» PROMPT: Among these entries, how many lines have the string "experts" in them? Only the number is needed.

--- PROVIDED RECORDS ---

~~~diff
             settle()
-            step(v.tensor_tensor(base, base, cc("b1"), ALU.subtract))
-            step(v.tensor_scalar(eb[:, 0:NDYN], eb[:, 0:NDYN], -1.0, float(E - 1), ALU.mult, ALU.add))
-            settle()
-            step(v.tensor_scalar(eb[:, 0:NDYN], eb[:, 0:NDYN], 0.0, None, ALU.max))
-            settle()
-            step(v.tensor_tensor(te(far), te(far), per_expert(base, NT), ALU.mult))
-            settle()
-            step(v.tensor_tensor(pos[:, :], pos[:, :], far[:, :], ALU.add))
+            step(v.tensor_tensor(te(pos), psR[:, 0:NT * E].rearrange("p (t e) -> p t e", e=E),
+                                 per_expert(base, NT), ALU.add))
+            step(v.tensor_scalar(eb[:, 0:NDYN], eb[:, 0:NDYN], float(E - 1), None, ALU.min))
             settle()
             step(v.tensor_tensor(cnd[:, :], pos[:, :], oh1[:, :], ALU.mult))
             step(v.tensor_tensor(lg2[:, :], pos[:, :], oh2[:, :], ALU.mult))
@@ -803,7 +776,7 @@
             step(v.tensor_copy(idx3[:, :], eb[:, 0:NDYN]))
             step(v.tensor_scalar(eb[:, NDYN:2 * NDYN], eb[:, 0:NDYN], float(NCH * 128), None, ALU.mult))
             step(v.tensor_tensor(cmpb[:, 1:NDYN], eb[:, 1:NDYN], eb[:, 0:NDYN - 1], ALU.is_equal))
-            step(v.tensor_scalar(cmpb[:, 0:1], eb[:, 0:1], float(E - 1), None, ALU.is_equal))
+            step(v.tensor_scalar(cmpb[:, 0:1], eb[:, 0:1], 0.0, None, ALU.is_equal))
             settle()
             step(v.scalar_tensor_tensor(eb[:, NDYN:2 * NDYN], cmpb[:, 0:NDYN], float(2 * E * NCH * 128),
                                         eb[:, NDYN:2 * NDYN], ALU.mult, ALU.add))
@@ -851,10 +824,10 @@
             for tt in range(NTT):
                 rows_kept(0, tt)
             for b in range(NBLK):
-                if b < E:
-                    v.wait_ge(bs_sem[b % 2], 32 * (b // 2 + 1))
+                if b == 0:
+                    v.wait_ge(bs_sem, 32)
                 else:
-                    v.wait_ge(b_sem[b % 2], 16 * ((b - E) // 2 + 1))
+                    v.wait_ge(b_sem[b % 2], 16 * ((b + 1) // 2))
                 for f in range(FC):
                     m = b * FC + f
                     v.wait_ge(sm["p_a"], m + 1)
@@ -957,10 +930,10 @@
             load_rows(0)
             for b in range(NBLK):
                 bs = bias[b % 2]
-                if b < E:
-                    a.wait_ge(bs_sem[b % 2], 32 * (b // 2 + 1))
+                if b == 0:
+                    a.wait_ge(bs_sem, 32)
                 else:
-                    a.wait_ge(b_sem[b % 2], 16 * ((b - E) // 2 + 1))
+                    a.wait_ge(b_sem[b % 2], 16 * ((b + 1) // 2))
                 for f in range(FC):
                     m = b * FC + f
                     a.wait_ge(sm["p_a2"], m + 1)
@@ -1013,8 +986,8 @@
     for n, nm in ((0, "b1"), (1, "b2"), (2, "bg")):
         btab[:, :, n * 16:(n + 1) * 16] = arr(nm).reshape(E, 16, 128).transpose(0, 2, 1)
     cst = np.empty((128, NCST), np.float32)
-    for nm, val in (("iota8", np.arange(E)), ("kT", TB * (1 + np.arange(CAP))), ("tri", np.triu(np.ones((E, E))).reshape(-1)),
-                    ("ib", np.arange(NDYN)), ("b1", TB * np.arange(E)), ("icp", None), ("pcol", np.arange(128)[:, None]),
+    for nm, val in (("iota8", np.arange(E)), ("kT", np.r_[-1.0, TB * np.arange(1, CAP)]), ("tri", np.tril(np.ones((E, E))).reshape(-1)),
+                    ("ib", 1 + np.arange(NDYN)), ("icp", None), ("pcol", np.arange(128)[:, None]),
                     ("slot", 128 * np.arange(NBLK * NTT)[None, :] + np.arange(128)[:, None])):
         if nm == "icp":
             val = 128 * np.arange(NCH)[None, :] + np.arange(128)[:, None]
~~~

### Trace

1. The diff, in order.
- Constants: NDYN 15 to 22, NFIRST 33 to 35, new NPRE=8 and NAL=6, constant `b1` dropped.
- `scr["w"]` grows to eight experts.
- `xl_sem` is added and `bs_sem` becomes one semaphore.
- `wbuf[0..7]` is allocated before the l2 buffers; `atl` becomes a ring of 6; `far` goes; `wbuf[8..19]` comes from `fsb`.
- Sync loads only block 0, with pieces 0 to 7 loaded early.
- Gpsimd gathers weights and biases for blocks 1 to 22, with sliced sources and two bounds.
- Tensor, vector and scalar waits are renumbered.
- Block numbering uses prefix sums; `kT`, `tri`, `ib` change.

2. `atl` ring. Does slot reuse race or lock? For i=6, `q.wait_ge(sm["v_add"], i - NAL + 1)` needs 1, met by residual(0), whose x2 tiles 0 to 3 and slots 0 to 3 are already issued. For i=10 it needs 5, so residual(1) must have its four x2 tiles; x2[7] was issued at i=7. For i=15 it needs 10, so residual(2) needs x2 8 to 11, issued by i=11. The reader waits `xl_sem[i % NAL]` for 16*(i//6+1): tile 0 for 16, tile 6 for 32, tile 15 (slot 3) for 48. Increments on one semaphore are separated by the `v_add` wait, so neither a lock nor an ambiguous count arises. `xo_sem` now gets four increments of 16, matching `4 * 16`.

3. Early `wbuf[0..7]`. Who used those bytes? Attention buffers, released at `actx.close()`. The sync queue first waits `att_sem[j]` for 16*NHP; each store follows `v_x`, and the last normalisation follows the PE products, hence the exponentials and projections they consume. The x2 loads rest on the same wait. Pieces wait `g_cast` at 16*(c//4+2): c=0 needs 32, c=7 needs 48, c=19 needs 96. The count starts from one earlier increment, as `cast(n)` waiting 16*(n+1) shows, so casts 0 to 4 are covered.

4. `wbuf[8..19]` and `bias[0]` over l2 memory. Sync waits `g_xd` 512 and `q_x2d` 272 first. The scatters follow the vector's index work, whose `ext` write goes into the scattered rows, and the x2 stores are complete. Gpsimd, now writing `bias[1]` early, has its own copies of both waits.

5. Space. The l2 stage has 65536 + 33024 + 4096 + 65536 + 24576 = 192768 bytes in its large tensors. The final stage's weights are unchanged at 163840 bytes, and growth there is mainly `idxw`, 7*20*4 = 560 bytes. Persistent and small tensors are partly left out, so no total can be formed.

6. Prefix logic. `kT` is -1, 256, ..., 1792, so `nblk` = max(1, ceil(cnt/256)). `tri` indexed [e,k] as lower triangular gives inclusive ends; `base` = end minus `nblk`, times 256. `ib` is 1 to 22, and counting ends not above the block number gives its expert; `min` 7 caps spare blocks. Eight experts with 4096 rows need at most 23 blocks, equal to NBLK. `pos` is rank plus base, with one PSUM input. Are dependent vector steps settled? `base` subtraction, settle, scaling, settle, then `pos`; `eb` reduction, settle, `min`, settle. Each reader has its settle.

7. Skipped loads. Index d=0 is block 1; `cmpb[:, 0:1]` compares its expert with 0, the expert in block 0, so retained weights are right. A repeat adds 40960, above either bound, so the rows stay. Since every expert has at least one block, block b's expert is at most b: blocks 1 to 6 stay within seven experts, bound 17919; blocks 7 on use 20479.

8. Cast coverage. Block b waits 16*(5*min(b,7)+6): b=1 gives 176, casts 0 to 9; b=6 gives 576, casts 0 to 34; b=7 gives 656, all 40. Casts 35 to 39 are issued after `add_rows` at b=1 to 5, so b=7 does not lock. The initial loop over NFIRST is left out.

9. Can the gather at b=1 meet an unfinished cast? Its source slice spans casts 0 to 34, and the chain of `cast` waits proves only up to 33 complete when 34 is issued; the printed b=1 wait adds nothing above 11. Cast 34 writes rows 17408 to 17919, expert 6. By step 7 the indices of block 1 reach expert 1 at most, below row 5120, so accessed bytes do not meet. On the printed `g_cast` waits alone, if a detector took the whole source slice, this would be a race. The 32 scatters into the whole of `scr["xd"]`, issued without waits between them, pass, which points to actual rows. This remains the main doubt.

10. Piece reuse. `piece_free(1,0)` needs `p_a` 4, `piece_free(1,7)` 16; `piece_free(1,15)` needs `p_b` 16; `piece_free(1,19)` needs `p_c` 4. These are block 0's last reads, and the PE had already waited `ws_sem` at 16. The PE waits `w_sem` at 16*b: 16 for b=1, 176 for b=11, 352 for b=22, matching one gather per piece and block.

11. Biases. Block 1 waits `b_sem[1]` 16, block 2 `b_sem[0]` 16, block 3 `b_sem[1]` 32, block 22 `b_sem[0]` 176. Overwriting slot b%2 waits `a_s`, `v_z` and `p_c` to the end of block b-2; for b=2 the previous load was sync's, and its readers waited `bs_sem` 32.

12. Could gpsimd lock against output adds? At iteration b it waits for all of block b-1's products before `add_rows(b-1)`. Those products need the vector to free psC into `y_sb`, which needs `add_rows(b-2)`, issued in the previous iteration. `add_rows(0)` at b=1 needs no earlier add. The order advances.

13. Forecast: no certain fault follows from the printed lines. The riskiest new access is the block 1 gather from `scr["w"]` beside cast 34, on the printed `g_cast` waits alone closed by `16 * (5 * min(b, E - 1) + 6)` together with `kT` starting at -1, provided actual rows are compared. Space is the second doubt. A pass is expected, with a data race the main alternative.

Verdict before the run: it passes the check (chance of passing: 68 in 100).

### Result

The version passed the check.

---

» EXERCISE RESPONSE: 3